Dez anos depois, o canteiro da avenida Winston Churchill, no cruzamento com a avenida Henrique Mansano, na zona norte de Londrina, poderá ser reaberto. O Ippul (Instituto de Pesquisa e Planejamento Urbano de Londrina) elaborou um projeto que propõe a readequação do local, com o fechamento das atuais baias de conversão e a realocação dos semáforos instalados nos dois sentidos próximo ao cruzamento.

O projeto também contempla a pintura de faixas de pedestres, construção de rampas de acessibilidade, e sinalização vertical e horizontal alertando para os sentidos permitidos de circulação na via e da presença dos semáforos, que no total seriam quatro. "Isso vai possibilitar uma transposição mais rápida e segura frente as filas que são feitas atualmente para fazer o retorno em ambos os sentidos da via", justificou Reinaldo Ribeirete, presidente do Ippul.

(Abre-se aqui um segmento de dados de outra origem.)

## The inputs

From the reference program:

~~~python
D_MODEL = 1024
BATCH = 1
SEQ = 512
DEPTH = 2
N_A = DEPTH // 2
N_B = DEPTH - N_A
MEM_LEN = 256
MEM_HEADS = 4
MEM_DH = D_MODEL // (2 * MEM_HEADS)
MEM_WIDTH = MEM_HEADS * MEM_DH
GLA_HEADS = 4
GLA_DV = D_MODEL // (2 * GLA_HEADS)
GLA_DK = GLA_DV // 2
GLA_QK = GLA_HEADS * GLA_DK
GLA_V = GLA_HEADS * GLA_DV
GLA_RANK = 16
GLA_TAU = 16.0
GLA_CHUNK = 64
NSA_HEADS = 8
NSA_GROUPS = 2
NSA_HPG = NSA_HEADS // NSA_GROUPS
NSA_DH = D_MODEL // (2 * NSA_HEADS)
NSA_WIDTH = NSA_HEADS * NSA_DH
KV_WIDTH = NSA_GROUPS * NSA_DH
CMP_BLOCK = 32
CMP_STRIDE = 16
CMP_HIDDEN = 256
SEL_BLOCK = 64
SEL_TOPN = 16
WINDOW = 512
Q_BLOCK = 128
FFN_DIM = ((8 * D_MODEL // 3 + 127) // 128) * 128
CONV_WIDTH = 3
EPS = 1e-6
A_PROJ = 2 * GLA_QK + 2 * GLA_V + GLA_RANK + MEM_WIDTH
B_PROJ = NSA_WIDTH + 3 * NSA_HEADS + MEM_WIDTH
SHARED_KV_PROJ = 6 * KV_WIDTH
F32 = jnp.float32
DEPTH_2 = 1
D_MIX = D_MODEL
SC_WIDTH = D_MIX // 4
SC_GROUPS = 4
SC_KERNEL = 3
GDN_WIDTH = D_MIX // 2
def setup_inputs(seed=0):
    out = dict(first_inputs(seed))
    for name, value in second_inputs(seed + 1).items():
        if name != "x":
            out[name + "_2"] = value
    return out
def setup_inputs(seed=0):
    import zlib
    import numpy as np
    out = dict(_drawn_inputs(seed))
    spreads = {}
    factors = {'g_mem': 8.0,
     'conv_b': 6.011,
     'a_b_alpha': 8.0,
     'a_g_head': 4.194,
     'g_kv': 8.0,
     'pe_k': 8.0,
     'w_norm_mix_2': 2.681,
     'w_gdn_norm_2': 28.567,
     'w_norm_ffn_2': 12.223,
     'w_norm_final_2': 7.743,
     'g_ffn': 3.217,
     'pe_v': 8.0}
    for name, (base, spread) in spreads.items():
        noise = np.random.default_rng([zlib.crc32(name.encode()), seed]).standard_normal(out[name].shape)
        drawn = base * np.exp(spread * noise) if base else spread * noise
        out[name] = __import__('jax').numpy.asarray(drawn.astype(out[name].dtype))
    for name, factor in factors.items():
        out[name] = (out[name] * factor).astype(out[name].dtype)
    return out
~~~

Projeto foi encaminhado à CMTU e Secretaria de Obras, mas ainda não há prazo para ser colocado em prática
Projeto foi encaminhado à CMTU e Secretaria de Obras, mas ainda não há prazo para ser colocado em prática | Foto: Ricardo Chicarelli



A proposta já foi encaminhada para a Secretaria Municipal de Obras e Pavimentação, para providenciar a abertura do canteiro e adequações geométricas, e para a CMTU (Companhia Municipal de Trânsito e Urbanização de Londrina), que irá providenciar a instalação dos semáforos e a sinalização viária. Apesar do envio, ainda não existe um prazo estipulado para que o projeto vire realidade.

Além da reabertura do canteiro, foi proposta uma mudança na rotatória situada a 300 metros de distância do início da Henrique Mansano. "Com este cruzamento funcionando, a perspectiva é que menos motoristas tenham que ir até a rotatória que fica em frente ao terminal do Ouro Verde, desafogando o trânsito neste local. Assim, será possível fazer uma abertura no meio da rotatória, para que, quem vem na Winston Churchill sentido Saul Elkind siga direto", explicou.

PRIORIDADES
Segundo Ribeirete, o projeto da zona norte faz parte de um conjunto de 50 planos elaborados pelo instituto para melhorar o tráfego em entrocamentos conhecidos pelos problemas de trânsito. Entre as iniciativas estão a implantação de um semáforo na avenida Dez de Dezembro para quem sobe até a Juscelino Kubitschek, e a construção de um viaduto na avenida Rio Branco com Leste-Oeste.

Uma reunião está prevista para a próxima semana entre IPPUL, Secretaria de Obras e CMTU, em que serão debatidos os projetos que deverão receber prioridade de orçamento e execução. "Ainda não temos uma cultura de utilização do transporte coletivo e das ciclovias. Por isso, levantamos diversos locais da cidade que precisam de intervenções e agora precisamos fazer um cronograma de trabalho para que estes estudos não fiquem apenas no campo da proposta", planeja.



Proposta divide usuários
Um dos motivos para o fechamento do canteiro da avenida Winston Churchill com Henrique Mansano, em 2007, foi a grande confusão no trânsito que os semáforos geravam, além dos acidentes, que eram recorrentes. Proprietário de uma oficina mecânica que fica em frente ao cruzamento, Aroldo Tashima não acredita que a proposta traga melhorias.

"Estou neste local há mais de 30 anos e não vejo nada que vá ajudar. Quando abriram o canteiro, pela primeira vez, era um acidente atrás do outro. Se fizerem isso novamente, vão precisar deixar uma ambulância em casa lado da pista para se precaverem", acredita. Funcionário de uma loja de lubrificantes, Alberto Bispo compartilha da mesma opinião. "Já vi muita gente morrer nesse cruzamento no passado. Sou contra a reabertura e a colocação de um monte de semáforo", critica.

A favor da reabertura, a professora Mafalda Silvio vê no projeto uma maneira de facilitar o trânsito de quem vem e vai para a região. "Será uma mudança positiva, porque o transtorno que existe atualmente para fazer o contorno nas baias é muito grande. Uma outra questão é que irá facilitar para quem vem pela avenida Henrique Mansado e precisa ir para a Arcindo Sardo", constata.

Diariamente transitando pela via, o despachante José Wilmar da Silva procura sair sempre mais cedo do trabalho para evitar as longas filas que se formam nas vias em torno da Winston Churchill. "São todas avenidas de escoamento na zona norte e que no fim de tarde se tornam uma ‘batalha’ para quem precisa travessar", conta. "A proposta parece ser boa na teoria, porém temos que ver na prática". (P.M.)